▶ [AIM OF THE EXERCISE]: Report every line of the records below that includes the string "inputs".

┄┄┄┄┄┄┄┄┄┄┄┄┄┄┄┄┄┄┄┄

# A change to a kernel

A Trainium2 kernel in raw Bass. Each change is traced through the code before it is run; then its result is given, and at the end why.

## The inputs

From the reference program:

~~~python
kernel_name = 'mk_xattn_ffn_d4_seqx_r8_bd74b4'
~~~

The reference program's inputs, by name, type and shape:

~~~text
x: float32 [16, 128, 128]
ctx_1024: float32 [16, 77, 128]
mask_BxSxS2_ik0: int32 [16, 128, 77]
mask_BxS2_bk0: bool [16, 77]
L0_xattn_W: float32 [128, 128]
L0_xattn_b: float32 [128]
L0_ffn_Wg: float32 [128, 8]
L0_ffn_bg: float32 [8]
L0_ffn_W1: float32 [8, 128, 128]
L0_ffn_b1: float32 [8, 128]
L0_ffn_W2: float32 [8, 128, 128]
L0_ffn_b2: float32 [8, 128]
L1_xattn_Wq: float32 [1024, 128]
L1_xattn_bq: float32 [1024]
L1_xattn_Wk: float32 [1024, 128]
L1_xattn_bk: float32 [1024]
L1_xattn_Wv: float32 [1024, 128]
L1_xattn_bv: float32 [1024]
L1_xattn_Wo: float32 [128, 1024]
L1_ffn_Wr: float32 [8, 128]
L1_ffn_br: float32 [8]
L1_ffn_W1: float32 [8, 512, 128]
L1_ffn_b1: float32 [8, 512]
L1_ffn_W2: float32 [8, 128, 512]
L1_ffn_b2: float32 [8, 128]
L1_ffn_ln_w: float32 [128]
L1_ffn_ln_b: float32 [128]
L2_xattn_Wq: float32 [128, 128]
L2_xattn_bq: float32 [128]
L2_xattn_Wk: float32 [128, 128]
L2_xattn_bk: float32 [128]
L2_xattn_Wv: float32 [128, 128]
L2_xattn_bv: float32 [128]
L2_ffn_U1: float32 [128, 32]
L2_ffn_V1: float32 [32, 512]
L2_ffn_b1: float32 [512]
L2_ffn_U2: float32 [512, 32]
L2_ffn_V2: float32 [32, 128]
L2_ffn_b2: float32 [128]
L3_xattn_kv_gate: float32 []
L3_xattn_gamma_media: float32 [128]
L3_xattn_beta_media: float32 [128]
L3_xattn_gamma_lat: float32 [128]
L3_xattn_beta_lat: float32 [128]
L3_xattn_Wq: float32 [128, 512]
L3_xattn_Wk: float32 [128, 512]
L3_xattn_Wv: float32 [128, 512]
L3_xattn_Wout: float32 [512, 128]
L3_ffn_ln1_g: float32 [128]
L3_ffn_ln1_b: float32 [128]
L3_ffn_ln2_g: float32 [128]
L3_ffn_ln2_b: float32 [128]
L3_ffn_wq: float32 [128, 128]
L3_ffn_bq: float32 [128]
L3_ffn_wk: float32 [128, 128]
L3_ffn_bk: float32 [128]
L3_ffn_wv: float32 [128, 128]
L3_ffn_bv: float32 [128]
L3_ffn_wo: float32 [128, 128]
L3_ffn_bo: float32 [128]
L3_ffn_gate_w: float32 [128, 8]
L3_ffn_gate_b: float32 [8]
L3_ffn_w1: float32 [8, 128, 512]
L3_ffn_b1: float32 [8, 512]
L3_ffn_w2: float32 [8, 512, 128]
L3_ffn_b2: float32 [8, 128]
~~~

┄┄┄┄┄┄┄┄┄┄┄┄┄┄┄┄┄┄┄┄

▶ [WRITTEN RESPONSE]:
## The inputs
The reference program's inputs, by name, type and shape:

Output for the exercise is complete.